29 Hurt in ‘Intentional’ Manhattan Explosion

September 18, 2016

Twenty-nine people were injured after an explosion occurred in a Manhattan neighborhood Saturday evening, a blast that the mayor said has not been linked to terrorism but which appears to have been an “intentional act.”

None of the injuries appear to be life-threatening, but one could be characterized as serious, officials said. The explosion on West 23rd Street between Sixth and Seventh Avenues in Chelsea was reported at around 8:30 p.m.

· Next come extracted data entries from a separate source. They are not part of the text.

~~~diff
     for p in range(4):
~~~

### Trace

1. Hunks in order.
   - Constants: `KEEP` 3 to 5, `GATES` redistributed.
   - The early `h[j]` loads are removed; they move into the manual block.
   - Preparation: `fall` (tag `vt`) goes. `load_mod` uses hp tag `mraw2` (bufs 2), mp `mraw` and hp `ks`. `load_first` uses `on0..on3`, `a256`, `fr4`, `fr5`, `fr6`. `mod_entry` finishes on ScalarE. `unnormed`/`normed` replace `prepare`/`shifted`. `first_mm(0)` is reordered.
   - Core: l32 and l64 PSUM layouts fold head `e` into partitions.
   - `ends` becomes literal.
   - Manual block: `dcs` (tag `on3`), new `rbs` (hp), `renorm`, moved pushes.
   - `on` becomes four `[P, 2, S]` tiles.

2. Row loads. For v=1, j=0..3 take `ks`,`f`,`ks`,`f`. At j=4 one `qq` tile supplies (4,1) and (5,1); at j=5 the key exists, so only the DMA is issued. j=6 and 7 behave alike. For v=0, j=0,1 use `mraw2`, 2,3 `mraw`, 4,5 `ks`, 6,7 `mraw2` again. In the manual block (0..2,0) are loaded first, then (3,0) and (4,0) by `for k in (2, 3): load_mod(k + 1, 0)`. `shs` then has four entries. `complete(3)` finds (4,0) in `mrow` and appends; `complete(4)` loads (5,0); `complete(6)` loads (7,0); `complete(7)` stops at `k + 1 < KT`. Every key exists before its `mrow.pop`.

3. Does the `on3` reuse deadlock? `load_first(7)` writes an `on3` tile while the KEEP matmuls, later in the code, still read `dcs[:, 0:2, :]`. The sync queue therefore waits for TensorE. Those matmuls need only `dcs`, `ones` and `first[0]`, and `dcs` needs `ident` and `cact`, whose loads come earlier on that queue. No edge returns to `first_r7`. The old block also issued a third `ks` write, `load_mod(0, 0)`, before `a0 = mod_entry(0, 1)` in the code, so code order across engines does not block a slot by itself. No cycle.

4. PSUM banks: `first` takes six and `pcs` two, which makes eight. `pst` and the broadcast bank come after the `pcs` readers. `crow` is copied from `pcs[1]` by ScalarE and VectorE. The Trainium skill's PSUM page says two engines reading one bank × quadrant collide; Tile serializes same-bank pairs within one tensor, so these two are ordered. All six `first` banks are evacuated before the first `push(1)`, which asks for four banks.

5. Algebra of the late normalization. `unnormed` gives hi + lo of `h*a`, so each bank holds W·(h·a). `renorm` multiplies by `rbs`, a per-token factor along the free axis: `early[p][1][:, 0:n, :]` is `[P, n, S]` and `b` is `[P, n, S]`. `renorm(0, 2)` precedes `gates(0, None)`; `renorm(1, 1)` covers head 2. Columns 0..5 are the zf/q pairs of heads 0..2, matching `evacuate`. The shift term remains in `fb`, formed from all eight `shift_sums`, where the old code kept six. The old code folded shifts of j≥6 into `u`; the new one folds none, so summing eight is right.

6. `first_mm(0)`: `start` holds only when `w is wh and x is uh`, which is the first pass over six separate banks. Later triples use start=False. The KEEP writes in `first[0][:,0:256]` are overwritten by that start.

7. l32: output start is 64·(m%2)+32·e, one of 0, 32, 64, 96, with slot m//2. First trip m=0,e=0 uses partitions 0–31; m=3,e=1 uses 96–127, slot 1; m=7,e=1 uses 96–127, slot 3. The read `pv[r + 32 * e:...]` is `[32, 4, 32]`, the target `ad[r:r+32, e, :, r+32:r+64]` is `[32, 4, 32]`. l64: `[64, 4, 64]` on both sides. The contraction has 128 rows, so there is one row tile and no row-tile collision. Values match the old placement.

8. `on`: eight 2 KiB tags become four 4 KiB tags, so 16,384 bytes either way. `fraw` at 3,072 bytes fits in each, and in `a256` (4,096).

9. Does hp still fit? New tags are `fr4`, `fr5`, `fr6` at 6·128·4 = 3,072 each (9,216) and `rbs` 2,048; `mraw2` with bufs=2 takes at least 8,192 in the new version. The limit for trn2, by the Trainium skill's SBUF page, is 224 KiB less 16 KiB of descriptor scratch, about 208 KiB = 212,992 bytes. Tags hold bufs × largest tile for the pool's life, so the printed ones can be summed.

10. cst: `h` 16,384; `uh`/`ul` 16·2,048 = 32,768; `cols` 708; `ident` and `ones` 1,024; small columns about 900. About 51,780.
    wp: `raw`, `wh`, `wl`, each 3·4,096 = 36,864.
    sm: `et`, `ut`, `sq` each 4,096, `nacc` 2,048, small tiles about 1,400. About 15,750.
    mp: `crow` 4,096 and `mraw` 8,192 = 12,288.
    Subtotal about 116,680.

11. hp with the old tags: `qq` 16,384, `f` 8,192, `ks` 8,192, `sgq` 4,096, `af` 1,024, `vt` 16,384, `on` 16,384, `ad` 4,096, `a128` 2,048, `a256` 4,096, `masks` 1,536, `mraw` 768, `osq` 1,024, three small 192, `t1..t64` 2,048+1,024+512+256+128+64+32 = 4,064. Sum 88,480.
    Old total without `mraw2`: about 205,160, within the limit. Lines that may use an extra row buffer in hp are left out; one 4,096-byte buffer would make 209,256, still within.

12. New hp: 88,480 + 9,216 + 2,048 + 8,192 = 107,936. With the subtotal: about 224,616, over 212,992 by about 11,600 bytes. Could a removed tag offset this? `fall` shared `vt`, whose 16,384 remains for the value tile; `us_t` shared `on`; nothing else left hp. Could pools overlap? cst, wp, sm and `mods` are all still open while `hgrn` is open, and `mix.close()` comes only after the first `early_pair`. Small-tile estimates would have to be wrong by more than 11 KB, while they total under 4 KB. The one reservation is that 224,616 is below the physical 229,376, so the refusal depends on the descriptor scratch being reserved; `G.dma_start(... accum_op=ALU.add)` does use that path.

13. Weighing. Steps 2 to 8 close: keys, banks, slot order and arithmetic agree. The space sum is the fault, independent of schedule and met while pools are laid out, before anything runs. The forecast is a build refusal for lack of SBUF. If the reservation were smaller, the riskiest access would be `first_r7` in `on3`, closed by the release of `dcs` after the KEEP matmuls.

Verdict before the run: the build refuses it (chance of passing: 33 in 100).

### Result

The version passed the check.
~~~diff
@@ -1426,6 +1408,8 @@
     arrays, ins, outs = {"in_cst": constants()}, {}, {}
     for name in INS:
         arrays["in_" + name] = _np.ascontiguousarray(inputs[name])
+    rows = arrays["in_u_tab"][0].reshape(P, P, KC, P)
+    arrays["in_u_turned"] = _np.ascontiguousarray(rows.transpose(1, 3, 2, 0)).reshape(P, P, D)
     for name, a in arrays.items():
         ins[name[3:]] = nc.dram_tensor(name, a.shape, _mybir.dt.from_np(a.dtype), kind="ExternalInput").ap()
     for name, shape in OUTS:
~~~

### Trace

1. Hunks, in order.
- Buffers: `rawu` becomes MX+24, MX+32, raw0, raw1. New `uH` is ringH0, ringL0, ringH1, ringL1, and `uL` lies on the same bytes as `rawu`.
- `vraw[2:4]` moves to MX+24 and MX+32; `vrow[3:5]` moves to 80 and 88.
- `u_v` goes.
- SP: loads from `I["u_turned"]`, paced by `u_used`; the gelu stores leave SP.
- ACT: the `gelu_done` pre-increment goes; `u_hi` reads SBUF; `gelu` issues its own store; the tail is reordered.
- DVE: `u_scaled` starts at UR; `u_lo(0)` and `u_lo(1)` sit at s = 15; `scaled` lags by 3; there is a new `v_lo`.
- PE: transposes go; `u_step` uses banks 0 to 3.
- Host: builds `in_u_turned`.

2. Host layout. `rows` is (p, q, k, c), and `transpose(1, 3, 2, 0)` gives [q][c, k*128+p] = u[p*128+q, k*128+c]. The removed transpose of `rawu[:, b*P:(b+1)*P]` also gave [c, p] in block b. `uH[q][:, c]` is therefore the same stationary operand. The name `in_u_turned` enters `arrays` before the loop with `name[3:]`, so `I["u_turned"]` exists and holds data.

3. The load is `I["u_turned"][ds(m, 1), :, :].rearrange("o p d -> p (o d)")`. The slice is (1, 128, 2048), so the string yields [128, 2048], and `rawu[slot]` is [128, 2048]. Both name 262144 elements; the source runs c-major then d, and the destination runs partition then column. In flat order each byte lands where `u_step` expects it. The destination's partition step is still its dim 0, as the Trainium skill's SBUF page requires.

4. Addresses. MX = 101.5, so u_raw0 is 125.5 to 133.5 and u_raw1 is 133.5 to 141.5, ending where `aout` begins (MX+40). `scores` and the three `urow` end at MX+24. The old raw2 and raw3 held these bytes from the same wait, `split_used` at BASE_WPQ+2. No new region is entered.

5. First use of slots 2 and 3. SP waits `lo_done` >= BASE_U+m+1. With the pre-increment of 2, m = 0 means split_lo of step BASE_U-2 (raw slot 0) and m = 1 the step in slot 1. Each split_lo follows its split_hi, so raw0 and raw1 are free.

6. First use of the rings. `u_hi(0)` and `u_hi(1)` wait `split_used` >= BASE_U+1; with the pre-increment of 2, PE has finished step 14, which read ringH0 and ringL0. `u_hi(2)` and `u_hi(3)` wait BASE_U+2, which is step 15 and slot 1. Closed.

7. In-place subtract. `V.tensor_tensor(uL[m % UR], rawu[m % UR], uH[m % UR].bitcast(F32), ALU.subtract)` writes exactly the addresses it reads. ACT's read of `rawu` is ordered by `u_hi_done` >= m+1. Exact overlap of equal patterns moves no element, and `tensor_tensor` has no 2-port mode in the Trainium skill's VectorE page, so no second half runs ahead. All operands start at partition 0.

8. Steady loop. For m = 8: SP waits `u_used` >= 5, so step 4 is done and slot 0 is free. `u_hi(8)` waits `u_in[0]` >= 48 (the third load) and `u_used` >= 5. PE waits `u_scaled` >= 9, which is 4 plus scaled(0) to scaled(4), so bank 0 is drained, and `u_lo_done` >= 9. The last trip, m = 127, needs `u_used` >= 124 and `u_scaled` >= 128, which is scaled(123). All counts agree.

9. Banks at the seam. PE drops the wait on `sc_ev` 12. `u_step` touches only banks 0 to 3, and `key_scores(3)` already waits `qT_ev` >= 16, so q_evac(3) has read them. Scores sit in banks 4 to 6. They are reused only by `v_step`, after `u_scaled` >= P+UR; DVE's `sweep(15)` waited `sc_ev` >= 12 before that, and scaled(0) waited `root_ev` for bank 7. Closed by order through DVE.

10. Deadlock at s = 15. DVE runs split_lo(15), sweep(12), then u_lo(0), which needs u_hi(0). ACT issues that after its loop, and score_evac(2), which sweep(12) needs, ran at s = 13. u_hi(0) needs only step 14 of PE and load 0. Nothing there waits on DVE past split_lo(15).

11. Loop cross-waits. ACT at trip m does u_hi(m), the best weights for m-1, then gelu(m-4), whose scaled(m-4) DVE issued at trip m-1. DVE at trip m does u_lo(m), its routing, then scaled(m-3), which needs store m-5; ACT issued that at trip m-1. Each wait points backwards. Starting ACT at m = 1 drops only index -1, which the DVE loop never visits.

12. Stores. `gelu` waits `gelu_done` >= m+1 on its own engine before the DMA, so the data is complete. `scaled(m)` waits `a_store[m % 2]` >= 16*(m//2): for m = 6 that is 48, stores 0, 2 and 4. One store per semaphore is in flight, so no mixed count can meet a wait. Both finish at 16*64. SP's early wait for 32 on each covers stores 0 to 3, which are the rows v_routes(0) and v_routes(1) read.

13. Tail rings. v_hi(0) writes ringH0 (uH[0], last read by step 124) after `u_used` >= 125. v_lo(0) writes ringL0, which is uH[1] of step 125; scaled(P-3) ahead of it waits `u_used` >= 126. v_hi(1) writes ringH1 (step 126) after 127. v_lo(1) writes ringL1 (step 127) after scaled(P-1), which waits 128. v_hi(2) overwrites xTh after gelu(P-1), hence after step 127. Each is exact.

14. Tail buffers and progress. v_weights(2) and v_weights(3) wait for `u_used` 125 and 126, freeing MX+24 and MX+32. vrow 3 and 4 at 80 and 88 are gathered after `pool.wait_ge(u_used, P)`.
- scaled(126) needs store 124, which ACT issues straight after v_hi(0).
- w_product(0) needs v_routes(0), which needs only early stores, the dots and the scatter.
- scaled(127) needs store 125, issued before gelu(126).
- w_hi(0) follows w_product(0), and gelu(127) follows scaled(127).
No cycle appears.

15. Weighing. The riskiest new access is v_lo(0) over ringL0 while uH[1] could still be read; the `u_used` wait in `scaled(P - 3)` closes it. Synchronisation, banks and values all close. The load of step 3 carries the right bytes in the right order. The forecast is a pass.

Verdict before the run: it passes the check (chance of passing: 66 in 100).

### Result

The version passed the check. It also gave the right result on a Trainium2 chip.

“There is no evidence at this point of a terror connection to this incident,” Mayor Bill de Blasio told reporters at a press conference, stressing that the investigation is in its early stages. He added: “The initial indication is this was an intentional act.”

Investigators found a “possible secondary device” a few blocks away at 27th Street between Sixth and Seventh Avenues, the New York Police Department said on Twitter shortly after 11 p.m.

Three law enforcement sources told NBC News investigators at the second location were examining what appeared to be a pressure cooker with “tape, wires and a cell phone” left out on the sidewalk. The sources said they have seen a photo of the object. It has not been confirmed that the object is an explosive device. The bomb squad was investigating.

Police had said the blast in Chelsea appeared to come from inside a large trash bin, and photos on social media appeared to show a bin mangled in the explosion, but NYPD Commissioner James O’Neill said the explosion is believed to have occurred on the street.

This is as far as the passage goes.